They fell back on some admittedly unscientific cliches.
"It knocked our socks off!" admitted Edward Churchwell of the University of Wisconsin, who is also principal investigator for GLIMPSE, the Galactic Legacy Infrared Mid-Plane Survey Extraordinaire. That, I am told, is a serious enterprise, despite the goofy name.
Obviously, Churchwell and his fellow glimpsers had gotten quite an eyeful. "We were really excited," he declared.
Compared to many of his colleagues, astronomer Dan Watson of the University of Rochester was pretty open about the major astronomical reassessment on the horizon now.
"The object is only a million years old," Watson said of Goo-Goo. "That probably makes it the youngest planet that we've ever seen, and young enough that it really causes problems for the major theories of planetary formation."
"I expect Spitzer will discover many more of these important objects, each one a unique laboratory," said Anne Kinney, director of the Astronomy and Physics Division of the Office of Space Science at NASA Headquarters in Washington.

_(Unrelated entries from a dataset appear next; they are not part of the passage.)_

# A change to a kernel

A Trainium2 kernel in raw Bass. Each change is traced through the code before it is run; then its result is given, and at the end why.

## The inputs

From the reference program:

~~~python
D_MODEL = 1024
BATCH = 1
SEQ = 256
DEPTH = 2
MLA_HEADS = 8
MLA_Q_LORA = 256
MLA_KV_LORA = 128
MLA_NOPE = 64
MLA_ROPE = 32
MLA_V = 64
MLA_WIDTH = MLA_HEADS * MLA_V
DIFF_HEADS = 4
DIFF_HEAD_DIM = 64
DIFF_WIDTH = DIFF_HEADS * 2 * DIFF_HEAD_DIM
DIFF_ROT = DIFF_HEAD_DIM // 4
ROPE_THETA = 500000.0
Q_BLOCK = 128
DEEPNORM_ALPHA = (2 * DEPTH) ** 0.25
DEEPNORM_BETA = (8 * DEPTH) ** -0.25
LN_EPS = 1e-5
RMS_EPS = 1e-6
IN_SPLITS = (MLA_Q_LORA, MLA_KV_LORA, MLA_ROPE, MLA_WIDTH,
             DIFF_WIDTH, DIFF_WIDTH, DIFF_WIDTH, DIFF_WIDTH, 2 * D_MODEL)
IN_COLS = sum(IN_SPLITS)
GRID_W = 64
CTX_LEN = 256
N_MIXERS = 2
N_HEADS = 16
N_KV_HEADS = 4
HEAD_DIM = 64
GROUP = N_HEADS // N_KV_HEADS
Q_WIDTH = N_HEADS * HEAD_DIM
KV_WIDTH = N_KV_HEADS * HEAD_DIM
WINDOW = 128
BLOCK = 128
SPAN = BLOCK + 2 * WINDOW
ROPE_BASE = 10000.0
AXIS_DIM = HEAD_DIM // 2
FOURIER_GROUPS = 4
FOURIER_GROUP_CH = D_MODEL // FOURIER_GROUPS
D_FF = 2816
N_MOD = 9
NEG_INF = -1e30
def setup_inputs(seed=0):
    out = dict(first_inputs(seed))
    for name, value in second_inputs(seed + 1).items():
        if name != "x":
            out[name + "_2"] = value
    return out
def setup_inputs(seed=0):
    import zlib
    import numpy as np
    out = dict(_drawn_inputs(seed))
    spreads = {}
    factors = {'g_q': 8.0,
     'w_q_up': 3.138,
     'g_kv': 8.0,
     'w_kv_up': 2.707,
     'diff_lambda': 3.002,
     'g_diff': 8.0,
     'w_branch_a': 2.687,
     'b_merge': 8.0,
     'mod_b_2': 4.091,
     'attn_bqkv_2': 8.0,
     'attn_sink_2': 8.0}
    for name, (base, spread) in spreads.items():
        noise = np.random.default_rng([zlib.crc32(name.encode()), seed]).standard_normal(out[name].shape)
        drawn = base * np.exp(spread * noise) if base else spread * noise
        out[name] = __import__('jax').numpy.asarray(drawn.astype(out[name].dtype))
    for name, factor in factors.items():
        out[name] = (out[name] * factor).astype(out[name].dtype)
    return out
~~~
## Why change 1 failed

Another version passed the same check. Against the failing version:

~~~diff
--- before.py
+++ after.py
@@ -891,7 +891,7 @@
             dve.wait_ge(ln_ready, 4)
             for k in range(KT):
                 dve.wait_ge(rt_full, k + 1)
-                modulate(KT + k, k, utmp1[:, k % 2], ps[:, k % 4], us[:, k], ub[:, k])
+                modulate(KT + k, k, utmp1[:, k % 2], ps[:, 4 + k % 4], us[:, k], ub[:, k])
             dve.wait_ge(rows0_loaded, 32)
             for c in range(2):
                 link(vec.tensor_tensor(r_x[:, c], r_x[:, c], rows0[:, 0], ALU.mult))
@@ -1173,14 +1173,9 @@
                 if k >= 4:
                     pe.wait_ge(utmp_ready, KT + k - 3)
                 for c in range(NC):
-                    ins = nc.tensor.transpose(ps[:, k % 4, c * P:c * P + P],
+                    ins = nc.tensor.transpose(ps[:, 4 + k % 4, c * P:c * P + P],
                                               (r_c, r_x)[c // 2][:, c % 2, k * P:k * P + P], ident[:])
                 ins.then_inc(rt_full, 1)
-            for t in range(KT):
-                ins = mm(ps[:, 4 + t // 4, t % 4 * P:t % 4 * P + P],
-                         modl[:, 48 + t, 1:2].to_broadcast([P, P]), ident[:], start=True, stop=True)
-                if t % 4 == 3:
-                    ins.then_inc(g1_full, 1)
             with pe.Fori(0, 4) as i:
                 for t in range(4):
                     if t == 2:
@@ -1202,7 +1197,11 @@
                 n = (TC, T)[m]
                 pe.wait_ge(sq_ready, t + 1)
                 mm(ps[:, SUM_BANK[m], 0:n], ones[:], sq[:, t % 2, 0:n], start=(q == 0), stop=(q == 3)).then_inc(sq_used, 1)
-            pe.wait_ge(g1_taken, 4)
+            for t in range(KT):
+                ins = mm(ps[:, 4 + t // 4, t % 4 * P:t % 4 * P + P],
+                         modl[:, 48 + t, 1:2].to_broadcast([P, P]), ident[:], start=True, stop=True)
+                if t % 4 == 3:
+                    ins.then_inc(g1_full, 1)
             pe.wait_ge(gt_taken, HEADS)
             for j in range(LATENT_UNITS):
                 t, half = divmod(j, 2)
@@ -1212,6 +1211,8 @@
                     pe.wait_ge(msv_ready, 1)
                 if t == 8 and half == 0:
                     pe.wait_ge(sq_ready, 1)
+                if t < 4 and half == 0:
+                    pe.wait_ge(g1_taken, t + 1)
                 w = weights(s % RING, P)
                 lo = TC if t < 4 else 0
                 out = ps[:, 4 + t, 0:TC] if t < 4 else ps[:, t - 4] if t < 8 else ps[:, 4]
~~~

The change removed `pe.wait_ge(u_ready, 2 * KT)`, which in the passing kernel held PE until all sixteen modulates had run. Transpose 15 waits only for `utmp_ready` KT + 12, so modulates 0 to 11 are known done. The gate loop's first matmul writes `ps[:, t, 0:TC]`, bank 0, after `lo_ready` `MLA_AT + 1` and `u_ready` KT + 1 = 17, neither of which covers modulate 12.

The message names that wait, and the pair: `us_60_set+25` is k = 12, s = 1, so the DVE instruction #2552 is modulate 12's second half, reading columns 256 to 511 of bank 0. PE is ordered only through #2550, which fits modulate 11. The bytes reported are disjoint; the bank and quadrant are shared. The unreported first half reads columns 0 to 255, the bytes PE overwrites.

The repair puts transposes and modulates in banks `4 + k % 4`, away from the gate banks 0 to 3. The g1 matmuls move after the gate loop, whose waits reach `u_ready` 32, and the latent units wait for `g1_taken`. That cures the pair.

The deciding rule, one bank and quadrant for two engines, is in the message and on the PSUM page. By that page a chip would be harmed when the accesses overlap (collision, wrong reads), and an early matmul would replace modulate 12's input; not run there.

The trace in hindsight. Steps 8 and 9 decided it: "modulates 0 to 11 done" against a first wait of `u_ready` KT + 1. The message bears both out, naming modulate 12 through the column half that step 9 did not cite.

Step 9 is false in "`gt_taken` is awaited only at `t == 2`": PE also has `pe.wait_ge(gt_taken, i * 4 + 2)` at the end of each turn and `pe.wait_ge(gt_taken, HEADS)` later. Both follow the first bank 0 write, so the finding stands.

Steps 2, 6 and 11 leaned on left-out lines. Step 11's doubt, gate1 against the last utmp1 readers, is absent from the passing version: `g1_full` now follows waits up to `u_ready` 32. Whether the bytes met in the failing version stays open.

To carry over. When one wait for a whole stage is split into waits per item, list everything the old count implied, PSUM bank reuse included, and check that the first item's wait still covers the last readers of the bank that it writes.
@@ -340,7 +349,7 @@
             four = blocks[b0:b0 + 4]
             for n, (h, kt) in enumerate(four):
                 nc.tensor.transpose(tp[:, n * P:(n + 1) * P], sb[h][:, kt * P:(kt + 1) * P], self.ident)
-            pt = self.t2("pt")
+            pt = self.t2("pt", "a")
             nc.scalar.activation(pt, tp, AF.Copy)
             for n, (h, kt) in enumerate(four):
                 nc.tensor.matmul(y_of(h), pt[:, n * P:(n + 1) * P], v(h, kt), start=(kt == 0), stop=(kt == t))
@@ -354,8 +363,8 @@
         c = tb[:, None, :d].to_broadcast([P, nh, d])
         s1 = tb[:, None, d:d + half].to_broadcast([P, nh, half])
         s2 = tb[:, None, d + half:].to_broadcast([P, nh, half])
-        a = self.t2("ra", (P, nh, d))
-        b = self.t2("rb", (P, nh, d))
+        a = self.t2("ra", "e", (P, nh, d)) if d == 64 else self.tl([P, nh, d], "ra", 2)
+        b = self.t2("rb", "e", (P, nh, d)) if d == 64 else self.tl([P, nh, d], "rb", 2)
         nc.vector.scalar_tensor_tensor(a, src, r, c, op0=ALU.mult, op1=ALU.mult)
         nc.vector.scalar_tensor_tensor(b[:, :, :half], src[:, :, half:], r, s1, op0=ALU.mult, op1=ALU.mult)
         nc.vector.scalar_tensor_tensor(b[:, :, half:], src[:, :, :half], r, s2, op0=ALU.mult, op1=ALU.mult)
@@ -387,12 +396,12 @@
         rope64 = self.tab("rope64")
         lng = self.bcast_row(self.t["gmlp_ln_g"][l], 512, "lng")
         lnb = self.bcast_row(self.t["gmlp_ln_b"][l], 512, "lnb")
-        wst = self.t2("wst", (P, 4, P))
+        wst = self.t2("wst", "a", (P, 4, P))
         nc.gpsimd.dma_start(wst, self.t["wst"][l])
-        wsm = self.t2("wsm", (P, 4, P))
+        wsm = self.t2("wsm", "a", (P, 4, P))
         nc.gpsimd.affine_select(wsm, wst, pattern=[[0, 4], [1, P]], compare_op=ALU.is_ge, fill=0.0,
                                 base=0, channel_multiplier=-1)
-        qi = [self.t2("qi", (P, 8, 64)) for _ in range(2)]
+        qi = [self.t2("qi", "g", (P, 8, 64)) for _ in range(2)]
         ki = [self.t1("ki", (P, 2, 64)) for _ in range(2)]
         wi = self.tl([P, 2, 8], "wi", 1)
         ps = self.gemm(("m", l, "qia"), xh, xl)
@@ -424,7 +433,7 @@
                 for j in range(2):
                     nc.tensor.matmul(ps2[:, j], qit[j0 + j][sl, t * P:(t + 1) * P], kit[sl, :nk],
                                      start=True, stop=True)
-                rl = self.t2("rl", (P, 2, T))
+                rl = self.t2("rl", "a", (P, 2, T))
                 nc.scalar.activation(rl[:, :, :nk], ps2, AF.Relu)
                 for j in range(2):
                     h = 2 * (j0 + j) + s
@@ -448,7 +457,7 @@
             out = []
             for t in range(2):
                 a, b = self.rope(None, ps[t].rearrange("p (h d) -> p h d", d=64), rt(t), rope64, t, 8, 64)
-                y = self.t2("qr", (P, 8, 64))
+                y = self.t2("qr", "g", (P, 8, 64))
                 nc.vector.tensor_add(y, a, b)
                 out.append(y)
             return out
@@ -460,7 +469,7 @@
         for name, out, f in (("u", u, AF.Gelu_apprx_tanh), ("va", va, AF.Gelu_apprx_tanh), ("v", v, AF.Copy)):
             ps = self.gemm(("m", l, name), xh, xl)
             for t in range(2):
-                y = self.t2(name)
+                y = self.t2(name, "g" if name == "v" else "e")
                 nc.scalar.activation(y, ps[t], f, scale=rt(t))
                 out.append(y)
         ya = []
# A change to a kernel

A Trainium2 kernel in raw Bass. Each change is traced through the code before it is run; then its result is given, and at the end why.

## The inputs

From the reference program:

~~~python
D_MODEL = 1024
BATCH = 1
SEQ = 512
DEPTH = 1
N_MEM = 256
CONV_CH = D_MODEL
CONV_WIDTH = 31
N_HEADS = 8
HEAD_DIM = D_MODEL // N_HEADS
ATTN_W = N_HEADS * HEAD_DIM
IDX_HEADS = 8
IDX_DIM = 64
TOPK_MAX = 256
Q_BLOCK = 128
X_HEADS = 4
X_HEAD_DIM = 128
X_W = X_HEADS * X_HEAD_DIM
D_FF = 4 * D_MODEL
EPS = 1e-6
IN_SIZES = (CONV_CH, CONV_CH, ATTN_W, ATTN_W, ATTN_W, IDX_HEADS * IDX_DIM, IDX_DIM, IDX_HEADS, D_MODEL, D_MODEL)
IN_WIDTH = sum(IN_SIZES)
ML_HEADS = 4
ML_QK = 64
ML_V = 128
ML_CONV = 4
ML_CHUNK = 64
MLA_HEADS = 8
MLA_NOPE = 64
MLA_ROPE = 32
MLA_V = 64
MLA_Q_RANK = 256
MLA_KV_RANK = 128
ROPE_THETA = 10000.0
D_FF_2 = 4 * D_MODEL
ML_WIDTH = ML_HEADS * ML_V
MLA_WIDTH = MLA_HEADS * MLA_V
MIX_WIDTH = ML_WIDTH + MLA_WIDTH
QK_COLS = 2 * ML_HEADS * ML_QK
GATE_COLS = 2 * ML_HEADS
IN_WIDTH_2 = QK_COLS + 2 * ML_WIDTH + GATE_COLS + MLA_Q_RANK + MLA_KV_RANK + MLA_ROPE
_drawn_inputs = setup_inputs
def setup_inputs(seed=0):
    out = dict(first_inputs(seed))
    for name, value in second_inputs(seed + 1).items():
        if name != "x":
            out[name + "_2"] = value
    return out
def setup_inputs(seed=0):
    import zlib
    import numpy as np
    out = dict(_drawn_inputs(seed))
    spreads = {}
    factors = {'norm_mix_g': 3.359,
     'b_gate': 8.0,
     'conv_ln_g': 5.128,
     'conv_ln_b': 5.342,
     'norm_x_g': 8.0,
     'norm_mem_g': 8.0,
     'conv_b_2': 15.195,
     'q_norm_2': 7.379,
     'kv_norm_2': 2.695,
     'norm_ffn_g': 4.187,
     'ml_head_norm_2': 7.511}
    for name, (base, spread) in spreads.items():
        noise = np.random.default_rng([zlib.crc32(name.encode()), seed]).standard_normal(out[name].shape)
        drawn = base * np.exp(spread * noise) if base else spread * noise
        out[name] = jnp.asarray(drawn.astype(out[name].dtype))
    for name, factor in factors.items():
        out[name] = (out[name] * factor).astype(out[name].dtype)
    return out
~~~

She was speaking, of course, about the powerful NASA telescope, not the New York State attorney general, although both of them do have far-and-wide ambitions they have only begun to achieve.
So what's next for Goo-Goo?
What's next for the shaken field of astronomy?
And what's next for those of us asking, "How on Earth did we get here?"
I'll get back to you on that, as soon as those weapons of mass destruction turn up.